Toro Corp. Announces Entry into Subscription Agreement for the Issuance of 8,500,000 Common Shares
18 April 2023 - 12:26AM
Toro Corp (NASDAQ: TORO), (“Toro” or the “Company”), an
international energy transportation services company, announced
today that on April 17, 2023, the Company entered into a
subscription agreement (the “Subscription Agreement”) with Pani
Corp., a company controlled by Toro’s Chairman and Chief Executive
Officer, pursuant to which Toro has agreed to issue and sell, and
Pani Corp. has agreed to purchase, 8,500,000 common shares, par
value $0.001 per share (the “Purchased Shares”), at a purchase
price of USD$2.29 per share, for gross proceeds of USD$19,465,000.
The purchase price per Purchase Share equals the market price per
Toro’s common share at the close of trading on April 13, 2023. The
Purchased Shares will be issued in a private placement pursuant to
Section 4(a)(2) of the Securities Act and Regulation D promulgated
thereunder. The terms of the Subscription Agreement and the
transaction were approved by the Board of Toro consisting of its
independent and disinterested directors, following the negotiation
and recommendation by a special committee of the independent and
disinterested directors of the Board of Toro. The special committee
was advised by independent legal and financial advisors in its
negotiation and recommendation of the proposed transaction.
Toro intends to use the net proceeds from the
sale of the Purchased Shares for vessel acquisitions, including to
renew its fleet, and for other capital expenditures, working
capital, and general corporate purposes, or a combination
thereof.
Following the completion of the transaction, the
Company will have 17,961,009 common shares outstanding. As a result
of the transaction, Toro’s controlling shareholder, Chairman and
Chief Executive Officer, Mr. Petros Panagiotidis, will, directly or
indirectly, hold 47.4% of the Company’s common shares in addition
to his existing holdings of 100% of the Company’s Series B
Preferred Shares and, accordingly, will control 99.8% of the
outstanding voting rights of Toro.
The Subscription Agreement contains customary
representations, warranties, and covenants of each party. Pursuant
to the Subscription Agreement, Pani Corp. may not dispose of any of
the Purchased Shares for a period of 180 days after the closing
date of the Subscription Agreement. The Company has granted Pani
Corp. certain customary registration rights with respect to the
Purchased Shares, including registering such shares for resale upon
request following the expiration of the foregoing lockup period.

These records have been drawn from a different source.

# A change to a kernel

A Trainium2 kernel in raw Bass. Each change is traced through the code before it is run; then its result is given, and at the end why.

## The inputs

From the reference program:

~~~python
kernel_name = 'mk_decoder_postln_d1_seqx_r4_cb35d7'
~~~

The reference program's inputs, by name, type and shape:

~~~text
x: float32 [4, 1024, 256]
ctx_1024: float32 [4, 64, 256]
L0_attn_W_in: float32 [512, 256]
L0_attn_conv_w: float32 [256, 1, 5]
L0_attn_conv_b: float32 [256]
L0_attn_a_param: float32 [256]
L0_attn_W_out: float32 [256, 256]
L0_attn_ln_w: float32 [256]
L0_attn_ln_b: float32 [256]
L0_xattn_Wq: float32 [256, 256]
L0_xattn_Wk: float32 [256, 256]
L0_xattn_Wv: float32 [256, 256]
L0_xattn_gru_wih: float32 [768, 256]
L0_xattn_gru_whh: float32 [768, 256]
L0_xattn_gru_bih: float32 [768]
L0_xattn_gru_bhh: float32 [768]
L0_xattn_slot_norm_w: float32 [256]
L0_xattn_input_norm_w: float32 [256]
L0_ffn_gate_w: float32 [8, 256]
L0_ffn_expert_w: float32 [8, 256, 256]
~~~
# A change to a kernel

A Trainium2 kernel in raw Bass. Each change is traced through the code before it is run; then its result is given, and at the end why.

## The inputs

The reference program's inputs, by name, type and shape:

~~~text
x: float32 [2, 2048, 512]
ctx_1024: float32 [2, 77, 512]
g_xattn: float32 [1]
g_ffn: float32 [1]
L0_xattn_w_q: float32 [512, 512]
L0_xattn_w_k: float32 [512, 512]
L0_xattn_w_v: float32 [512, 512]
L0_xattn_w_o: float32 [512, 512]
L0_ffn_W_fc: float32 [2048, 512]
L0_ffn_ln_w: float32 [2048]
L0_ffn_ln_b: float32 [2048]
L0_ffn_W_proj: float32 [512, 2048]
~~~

The transaction is expected to close on or about April 19, 2023,
subject to customary closing conditions.
The foregoing description of the terms and
conditions of the Subscription Agreement does not purport to be a
complete description thereof and is qualified in its entirety by
reference to the full text of the Subscription Agreement, a copy of
which is attached hereto as Exhibit 99.2.
About Toro Corp.
Toro Corp. is an international energy
transportation services company with a fleet of tanker vessels that
carry crude oil and petroleum products worldwide.

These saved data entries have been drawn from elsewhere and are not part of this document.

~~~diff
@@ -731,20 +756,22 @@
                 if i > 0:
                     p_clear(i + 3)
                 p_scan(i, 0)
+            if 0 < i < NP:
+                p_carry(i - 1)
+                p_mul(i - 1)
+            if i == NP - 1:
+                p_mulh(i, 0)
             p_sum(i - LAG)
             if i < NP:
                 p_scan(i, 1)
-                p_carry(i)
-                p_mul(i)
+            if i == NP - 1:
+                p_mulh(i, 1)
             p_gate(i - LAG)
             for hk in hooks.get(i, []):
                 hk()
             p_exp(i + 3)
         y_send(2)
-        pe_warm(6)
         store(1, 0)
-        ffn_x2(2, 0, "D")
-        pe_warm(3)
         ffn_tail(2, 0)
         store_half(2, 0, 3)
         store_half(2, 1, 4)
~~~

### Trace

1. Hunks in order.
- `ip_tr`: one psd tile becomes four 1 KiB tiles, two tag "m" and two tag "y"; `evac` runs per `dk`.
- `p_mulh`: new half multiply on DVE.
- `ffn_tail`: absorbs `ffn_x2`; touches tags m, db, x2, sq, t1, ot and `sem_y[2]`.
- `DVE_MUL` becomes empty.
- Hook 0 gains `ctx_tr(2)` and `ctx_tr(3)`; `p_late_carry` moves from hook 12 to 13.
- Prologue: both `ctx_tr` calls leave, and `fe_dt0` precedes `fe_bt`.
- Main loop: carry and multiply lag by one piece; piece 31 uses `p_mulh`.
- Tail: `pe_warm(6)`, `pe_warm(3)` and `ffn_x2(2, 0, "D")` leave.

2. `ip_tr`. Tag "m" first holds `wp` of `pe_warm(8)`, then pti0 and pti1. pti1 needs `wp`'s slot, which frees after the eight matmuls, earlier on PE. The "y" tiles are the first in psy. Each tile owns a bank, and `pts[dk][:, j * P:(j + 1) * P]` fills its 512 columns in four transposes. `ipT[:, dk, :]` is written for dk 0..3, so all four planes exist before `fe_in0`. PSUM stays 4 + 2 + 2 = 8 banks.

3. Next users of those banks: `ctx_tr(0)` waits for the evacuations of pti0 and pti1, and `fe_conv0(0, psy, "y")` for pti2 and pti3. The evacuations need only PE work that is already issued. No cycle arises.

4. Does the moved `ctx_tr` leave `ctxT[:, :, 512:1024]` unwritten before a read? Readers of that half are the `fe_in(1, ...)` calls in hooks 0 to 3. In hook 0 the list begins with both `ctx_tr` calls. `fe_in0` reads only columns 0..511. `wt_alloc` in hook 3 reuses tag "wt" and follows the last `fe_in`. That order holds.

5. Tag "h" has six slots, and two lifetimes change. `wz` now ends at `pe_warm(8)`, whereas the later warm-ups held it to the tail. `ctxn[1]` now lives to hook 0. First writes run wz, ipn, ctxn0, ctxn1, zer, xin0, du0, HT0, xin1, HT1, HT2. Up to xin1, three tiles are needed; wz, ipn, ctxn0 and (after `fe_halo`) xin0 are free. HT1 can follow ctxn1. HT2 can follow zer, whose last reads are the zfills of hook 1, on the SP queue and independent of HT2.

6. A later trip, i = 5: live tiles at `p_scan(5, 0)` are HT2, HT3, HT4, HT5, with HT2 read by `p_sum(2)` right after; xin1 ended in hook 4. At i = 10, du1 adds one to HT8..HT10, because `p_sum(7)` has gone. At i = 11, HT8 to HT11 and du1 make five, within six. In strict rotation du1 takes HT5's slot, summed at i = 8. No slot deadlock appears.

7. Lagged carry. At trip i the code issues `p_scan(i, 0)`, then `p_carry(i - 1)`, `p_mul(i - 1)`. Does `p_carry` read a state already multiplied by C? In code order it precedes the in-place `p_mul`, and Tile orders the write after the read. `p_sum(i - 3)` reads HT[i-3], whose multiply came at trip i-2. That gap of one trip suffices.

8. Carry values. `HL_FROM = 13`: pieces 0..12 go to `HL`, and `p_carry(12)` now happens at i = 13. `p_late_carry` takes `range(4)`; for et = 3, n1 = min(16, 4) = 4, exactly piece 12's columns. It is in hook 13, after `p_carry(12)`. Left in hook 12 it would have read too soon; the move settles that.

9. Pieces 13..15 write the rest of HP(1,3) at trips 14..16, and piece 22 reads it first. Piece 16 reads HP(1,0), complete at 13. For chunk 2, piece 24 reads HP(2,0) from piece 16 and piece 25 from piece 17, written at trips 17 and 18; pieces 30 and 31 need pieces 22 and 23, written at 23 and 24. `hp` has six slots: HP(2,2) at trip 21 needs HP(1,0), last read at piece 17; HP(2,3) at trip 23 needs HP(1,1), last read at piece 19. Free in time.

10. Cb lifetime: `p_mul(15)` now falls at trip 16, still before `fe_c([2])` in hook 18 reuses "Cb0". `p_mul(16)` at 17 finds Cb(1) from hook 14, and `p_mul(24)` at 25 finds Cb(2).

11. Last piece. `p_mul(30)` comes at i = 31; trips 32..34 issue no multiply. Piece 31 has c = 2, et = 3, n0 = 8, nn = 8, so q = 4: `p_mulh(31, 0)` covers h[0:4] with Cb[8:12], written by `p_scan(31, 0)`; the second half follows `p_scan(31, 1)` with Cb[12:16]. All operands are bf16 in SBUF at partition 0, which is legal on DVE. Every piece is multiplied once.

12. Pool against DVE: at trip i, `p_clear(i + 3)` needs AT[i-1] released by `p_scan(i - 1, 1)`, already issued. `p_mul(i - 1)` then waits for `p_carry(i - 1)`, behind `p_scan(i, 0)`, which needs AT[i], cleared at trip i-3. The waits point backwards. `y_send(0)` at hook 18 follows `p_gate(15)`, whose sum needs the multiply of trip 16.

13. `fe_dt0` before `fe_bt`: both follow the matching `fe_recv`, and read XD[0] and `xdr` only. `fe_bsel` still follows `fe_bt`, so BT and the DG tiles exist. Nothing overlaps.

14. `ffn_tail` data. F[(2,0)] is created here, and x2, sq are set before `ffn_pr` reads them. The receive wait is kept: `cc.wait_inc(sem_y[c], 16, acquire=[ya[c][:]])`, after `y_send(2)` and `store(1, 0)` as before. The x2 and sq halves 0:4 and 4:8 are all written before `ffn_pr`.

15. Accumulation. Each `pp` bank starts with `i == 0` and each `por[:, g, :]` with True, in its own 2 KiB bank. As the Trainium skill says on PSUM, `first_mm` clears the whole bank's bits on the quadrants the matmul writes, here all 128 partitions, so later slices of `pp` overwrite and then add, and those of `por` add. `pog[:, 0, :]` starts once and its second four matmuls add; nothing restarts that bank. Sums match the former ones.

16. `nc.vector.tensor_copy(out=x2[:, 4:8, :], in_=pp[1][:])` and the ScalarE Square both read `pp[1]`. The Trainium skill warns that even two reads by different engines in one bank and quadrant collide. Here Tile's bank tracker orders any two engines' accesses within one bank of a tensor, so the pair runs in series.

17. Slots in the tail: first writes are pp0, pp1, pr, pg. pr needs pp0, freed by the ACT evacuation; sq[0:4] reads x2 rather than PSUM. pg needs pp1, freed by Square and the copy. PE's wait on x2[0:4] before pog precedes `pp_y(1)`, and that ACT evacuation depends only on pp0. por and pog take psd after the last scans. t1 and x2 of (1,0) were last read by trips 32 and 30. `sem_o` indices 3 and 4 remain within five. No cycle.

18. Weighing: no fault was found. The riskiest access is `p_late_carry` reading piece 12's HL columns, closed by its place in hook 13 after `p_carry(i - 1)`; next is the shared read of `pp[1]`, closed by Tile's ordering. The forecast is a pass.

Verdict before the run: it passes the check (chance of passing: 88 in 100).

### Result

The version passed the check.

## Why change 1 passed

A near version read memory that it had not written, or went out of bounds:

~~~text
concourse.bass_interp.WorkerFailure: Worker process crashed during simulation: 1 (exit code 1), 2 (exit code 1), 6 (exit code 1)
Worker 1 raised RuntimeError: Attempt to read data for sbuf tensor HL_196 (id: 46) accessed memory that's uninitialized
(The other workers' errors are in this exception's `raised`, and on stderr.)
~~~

Toro Corp. owns a fleet of 8 tankers, with an
aggregate capacity of 0.7 million dwt, consisting of 1 Aframax
tanker vessel, 5 Aframax/LR2 tankers vessel and 2 Handysize tankers
vessel and is incorporated under the laws of the Republic of the
Marshall Islands, with executive offices in Limassol, Cyprus. The
Company's common shares trade on the Nasdaq Capital Market under
the symbol “TORO”.
For more information, please visit the Company’s
website at www.torocorp.com. Information on our website does not
constitute a part of this press release.
Cautionary Statement Regarding
Forward-Looking Statements
This press release may contains forward-looking
statements within the meaning of Section 27A of the Securities Act
of 1933, as amended, and Section 21E of the Securities Exchange Act
of 1934, as amended.
Forward-looking statements give the Company’s
current expectations and projections about future events, including
business strategy, goals, and future financial condition and
performance, and so actual results to differ materially from what
is expressed or implied by the statements. These statements
sometimes use words such as “believe”, “anticipate”, “intend”,
“estimate”, “forecast”, “project”, “plan”, “potential”, “will”,
“may”, “should”, “expect”, “pending”, “indicates” and other words
of similar meaning (or the negative thereof) and include all
matters that are not historical or current facts.
Forward-looking statements are subject to risks,
uncertainties and other factors because they relate to events and
depend on circumstances that may or may not occur in the future
and/or are beyond our control or precise estimate. Such risks,
uncertainties and other factors include, but are not limited to,
uncertainties related to the Company’s ability to consummate the
transaction and those factors discussed under “Risk Factors” in the
Prospectus and/or our other filings with the SEC, which can be
obtained free of charge on the SEC’s website at http://www.sec.gov.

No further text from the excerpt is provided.